Full time Geek, part time moderator. Use the FAQ Luke

_ck_
Posts: 89
Joined: 2012/08/10 23:00:35

Re: heartbleed openssl bug, need 1.0.1g openssl version

Postby _ck_ » 2014/04/08 15:39:34

I am still not finding openssl-1.0.1e-16 on any mirrors?

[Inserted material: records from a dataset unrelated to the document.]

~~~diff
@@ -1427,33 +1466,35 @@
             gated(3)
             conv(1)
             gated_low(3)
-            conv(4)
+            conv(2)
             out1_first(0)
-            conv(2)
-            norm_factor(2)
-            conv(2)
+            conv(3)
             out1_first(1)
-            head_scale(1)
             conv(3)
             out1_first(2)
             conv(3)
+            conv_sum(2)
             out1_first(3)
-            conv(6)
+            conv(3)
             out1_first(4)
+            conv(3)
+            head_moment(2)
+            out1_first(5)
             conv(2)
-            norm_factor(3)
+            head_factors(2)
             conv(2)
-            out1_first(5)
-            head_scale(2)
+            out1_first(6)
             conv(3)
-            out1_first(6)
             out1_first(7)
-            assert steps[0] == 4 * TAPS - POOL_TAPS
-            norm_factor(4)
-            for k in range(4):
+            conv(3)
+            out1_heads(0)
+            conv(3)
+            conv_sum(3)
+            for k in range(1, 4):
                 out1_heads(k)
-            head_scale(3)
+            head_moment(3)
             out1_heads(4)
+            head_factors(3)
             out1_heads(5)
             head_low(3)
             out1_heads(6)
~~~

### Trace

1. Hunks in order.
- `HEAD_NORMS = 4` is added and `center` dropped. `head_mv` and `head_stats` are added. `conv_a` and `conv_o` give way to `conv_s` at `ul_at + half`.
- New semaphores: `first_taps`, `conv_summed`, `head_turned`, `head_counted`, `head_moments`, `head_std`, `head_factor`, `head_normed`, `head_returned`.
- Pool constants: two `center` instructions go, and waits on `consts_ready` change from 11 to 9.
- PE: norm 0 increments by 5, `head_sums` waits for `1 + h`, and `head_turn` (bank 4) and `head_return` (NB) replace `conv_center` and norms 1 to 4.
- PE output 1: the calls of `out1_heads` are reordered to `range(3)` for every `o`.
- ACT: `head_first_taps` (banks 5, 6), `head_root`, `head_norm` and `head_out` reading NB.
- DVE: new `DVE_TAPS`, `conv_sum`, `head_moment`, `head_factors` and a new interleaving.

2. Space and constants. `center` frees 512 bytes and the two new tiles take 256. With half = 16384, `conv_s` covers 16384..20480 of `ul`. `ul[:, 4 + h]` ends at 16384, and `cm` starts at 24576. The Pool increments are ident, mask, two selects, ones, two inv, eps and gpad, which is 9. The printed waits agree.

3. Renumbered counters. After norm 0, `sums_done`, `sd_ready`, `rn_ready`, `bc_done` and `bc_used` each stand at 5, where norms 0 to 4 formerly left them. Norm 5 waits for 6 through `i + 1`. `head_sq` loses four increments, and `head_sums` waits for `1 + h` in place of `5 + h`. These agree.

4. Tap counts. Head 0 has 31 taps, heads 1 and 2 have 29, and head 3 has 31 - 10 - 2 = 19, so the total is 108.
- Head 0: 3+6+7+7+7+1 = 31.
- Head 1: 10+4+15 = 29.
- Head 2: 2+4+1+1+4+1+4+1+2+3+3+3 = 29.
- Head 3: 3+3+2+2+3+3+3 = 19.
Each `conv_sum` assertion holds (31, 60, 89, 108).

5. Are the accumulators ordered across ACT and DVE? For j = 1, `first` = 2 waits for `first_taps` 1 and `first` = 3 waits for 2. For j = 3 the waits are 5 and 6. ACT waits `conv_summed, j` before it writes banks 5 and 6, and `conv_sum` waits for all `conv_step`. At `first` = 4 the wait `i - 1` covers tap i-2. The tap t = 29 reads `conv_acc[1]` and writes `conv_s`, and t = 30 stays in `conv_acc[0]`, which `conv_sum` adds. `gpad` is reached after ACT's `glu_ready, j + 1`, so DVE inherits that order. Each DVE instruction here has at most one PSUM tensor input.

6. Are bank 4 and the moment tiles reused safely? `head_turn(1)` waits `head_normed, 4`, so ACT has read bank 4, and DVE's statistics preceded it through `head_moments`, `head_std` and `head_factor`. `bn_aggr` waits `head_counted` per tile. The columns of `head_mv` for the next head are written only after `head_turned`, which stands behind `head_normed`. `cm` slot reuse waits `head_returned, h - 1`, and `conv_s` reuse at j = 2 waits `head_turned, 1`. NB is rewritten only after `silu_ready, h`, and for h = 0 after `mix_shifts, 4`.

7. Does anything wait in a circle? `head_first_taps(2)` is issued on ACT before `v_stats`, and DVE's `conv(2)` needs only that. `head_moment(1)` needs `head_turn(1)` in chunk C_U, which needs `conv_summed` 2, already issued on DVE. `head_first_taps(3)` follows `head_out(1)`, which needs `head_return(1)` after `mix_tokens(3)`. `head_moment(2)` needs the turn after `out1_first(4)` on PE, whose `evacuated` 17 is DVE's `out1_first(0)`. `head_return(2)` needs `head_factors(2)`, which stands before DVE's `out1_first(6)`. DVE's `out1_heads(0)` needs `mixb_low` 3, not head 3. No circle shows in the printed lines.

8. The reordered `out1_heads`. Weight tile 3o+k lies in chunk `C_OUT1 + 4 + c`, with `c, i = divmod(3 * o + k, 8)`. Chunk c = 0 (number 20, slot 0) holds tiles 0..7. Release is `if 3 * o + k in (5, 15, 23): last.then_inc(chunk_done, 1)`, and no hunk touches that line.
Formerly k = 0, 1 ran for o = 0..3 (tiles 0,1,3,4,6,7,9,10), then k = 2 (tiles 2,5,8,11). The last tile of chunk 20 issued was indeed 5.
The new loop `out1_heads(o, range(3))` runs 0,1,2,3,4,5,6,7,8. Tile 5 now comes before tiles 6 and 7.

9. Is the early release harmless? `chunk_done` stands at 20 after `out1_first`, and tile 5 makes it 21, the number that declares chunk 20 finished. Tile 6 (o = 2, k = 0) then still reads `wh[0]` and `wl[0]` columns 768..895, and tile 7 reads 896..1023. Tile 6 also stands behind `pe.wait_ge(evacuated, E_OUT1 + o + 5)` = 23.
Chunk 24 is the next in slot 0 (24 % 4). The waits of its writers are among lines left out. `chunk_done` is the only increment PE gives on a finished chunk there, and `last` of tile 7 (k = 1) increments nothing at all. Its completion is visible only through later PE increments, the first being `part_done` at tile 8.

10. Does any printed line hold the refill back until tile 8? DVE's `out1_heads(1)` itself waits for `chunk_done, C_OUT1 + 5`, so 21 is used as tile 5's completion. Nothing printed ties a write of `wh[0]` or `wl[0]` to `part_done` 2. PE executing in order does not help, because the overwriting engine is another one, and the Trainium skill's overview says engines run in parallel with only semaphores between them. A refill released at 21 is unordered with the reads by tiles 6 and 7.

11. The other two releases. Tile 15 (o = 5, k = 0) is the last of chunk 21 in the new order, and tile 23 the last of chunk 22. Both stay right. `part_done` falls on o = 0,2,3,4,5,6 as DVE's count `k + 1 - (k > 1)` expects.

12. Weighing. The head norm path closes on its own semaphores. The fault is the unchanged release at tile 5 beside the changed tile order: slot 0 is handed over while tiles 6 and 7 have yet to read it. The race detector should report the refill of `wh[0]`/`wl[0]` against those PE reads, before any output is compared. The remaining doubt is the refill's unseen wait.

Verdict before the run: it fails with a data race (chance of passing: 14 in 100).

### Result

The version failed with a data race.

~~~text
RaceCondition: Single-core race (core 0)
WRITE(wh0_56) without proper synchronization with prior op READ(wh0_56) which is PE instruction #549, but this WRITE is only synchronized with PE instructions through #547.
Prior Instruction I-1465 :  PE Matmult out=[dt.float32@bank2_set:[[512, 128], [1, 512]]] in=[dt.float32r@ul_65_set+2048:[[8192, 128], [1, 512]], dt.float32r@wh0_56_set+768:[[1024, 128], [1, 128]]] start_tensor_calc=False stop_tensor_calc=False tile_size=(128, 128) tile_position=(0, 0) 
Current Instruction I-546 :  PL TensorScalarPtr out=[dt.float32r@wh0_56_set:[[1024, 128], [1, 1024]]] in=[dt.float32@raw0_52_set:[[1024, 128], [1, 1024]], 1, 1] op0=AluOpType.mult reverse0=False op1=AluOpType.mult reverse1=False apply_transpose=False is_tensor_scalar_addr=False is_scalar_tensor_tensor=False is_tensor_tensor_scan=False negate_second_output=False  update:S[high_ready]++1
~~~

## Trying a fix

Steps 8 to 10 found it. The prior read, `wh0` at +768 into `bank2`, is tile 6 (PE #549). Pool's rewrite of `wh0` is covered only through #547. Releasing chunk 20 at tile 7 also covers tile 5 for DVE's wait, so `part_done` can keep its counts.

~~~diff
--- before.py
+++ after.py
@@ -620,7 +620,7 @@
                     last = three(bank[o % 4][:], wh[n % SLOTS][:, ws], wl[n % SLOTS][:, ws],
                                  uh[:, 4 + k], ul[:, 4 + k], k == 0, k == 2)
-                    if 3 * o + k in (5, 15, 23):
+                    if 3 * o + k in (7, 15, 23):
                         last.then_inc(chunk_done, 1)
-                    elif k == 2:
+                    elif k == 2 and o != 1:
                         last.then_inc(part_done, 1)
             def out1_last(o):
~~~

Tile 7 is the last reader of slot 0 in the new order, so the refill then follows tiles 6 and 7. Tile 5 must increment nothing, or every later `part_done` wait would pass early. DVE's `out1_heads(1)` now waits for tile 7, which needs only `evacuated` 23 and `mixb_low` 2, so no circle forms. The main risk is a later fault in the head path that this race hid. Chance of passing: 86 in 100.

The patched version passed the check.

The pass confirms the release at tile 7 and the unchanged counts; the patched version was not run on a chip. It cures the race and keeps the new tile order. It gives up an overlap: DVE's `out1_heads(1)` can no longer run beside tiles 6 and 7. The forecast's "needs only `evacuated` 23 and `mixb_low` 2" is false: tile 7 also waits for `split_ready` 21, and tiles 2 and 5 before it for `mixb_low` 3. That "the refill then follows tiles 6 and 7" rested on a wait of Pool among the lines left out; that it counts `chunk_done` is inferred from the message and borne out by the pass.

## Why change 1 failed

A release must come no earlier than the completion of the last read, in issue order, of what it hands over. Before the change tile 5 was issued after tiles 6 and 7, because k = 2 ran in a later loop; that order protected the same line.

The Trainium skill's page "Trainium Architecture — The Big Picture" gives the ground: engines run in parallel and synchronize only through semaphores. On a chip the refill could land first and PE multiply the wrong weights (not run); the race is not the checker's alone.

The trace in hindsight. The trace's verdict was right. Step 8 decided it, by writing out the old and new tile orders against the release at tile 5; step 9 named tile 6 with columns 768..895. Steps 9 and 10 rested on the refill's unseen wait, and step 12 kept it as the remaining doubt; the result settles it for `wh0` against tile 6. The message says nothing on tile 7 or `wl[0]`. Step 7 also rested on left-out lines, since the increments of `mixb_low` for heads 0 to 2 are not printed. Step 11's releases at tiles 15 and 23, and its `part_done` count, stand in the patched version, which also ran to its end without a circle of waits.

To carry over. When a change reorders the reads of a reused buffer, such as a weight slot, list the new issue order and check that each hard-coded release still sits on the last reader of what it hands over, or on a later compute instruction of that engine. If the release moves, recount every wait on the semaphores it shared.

Can anyone please post a known mirror with it so we do not have to wait any longer, this is a very dangerous bug, people are already exploiting it.

User avatar
TrevorH
Forum Moderator
Posts: 20325
Joined: 2009/09/24 10:40:56
Location: Brighton, UK

Re: heartbleed openssl bug, need 1.0.1g openssl version

Postby TrevorH » 2014/04/08 17:20:43

http://mirror-status.centos.org/

And you don't want openssl-1.0.1e-16 as that's the first vulnerable one delivered with CentOS 6.5. You want openssl-1.0.1e-16.el6_5.7

More likely you need to run `yum clean all` then yum update or fix your repo file to point to the mirrorlist rather than hard coding a URL.
CentOS 5 died in March 2017 - migrate NOW!
Full time Geek, part time moderator. Use the FAQ Luke

drewrowland
Posts: 4
Joined: 2014/04/08 17:08:25

Re: heartbleed openssl bug, need 1.0.1g openssl version

Postby drewrowland » 2014/04/08 19:57:17

When running yum update I am continually getting:

Setting up Update Process
No Packages marked for Update

I'm point to the base repo list, but for some reason and not getting package updates. Any suggestions?